痴呆高齢者行為動作分析から生まれる介助法

伊藤美知
(有)イトーファーマシー デイハウス沙羅 

 人の行為動作には人それぞれに行為動作の順序があります。今回は、行為動作を分解、分析することで、痴呆高齢者に合った介助法を見出し実践している報告を行います。

行為動作は、複雑な思考の上に成り立っています。たとえば、言葉の理解がなければ、行為動作に移れません。さらには、たとえ行為動作をはじめようとしても言葉と行為が一致しなければ行為動作を続けていくことは難しく、途中で中止しなければならなくなります。痴呆性高齢者のように認知障害のある人々は、ひとつの行為動作を行うにも、一つ一つの言葉と行為と実行をつなぎ合わせることが難しいようです。

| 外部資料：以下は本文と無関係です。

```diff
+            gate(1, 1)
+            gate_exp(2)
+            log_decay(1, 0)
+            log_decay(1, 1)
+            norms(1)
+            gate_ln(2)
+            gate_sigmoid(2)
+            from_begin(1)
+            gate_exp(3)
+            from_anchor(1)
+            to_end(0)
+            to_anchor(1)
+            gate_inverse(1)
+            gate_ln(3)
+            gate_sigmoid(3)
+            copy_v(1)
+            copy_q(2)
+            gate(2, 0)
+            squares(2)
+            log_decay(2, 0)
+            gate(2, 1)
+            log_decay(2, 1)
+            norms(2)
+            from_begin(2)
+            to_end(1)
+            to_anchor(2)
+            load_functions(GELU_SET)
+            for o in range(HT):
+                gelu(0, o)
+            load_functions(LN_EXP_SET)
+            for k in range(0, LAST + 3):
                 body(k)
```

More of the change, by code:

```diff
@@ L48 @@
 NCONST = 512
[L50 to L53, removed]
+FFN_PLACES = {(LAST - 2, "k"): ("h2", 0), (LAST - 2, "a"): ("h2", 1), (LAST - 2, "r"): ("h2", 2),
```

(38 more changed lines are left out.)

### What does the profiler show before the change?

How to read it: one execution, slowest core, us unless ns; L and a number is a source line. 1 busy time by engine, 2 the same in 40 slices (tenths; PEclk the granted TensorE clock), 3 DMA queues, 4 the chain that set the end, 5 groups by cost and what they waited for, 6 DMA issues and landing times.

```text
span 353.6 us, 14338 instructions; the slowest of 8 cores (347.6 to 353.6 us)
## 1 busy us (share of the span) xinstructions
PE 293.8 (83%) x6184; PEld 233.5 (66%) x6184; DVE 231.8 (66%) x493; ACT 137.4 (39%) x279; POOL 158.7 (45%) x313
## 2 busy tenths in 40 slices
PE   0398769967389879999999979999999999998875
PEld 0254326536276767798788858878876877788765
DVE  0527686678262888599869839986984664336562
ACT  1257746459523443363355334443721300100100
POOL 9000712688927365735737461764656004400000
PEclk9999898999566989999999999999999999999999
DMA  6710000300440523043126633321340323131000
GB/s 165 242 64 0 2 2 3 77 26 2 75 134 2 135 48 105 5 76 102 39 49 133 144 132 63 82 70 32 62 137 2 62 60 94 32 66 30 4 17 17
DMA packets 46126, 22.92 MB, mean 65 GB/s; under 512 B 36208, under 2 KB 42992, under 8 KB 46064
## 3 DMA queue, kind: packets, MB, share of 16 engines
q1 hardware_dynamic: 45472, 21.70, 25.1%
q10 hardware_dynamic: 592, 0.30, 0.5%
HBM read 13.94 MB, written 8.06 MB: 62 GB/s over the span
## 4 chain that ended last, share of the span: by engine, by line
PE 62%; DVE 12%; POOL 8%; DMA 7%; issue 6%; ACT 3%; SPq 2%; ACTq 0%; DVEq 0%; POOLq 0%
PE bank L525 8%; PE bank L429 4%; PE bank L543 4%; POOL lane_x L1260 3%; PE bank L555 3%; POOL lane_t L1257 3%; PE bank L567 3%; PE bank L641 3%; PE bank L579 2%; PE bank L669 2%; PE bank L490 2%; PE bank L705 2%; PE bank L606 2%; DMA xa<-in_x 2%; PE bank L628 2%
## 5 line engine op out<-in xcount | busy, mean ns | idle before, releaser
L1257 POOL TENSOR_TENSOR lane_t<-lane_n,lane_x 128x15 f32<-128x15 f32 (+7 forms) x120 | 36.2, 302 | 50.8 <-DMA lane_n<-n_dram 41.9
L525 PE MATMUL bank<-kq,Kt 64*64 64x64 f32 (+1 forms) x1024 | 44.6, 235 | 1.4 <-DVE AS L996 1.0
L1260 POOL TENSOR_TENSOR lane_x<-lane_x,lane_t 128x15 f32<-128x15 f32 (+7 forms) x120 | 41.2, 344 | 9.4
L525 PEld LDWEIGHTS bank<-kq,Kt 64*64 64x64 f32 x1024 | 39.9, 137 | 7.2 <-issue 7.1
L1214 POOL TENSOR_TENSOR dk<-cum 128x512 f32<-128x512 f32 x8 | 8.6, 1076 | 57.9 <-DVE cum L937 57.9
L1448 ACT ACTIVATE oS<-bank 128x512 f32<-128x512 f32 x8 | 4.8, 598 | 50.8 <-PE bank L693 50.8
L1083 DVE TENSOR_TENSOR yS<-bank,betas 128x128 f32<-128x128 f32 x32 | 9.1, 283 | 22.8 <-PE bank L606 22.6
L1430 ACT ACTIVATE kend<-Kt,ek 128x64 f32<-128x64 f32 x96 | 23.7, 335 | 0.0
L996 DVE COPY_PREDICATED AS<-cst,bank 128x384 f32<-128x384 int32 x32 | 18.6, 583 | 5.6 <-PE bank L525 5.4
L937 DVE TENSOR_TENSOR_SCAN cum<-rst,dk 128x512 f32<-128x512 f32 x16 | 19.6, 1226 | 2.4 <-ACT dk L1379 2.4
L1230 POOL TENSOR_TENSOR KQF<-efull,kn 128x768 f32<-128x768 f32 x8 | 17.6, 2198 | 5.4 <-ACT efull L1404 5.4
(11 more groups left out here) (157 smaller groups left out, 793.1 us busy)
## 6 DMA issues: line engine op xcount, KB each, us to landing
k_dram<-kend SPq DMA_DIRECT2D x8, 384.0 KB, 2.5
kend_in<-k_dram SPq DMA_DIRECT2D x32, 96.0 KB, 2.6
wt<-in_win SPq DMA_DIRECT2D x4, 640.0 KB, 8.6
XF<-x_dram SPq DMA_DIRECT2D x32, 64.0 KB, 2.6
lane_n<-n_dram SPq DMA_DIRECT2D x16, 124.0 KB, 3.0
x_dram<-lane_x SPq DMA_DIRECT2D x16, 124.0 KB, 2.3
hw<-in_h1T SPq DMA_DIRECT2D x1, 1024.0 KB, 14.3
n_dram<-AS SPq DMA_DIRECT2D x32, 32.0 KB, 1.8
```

風呂に入ろう→脱衣室移動→脱衣→浴室移動→かけ湯→入湯→
出湯→洗身・すすぎ→洗髪・すすぎ→入湯→体を拭く→脱衣室移動→
全身を拭く→着衣→髪を乾かす→汚れた衣服の片付け→移動

これは、健常者の一般的入浴行為の手順ですが沙羅を利用されている痴呆の方は「お風呂に入いりましょう」と言う言葉だけでは、なかなか入浴の行為動作に移っていただけません。そこで、「お風呂に入りましょう」という言葉の理解がされているのか、お風呂に入るためにはどうしたらよいかわかるか、お風呂の場所は知っているか等とひとつひとつの行為動作を一人一人分解し分析してみました。そして、介助者がどのような介助をすればよいのかを見出し、実践して見ることとしました。

 その結果、介助者に求められる介助力には

○ 声かけだけで行為動作が完結する方
  行為動作手順の中のどの部分での声かけがもっとも有効であるのかの見極め
○ 声かけと失行部分への介助を必要とする方
  行為動作手順の中の失行部分の程度と声かけのタイミングと内容
○ 行為動作全般の介助を必要とする方
  声かけのタイミングと介助のスピード、正確性

 が必要であるとわかり、また、声かけがその後の介助を左右することも再認いたしました。

 痴呆高齢者は、行為の完結が見られると、あたかも自分自身何の手助けもなく行為することができたと思い「私は何でもできる」といい、ホットするようです。痴呆高齢者の日常生活は、つまづきが多く、困った環境であるのですが、行為動作が何とはなしにできていく環境を介助者が作り上げれば、痴呆高齢者にとっては居心地のよい空間になることと思います。
 そのためにも、ケアの中で障害のありかを明確にし、そのありかにケアの手を差し延べ、行為が完結できる状況を生み出すことが、痴呆ケアのひとつの方法ではないかと考えます。口演では、行為動作の分解、分析のひとつの方法を提案したいと考えています。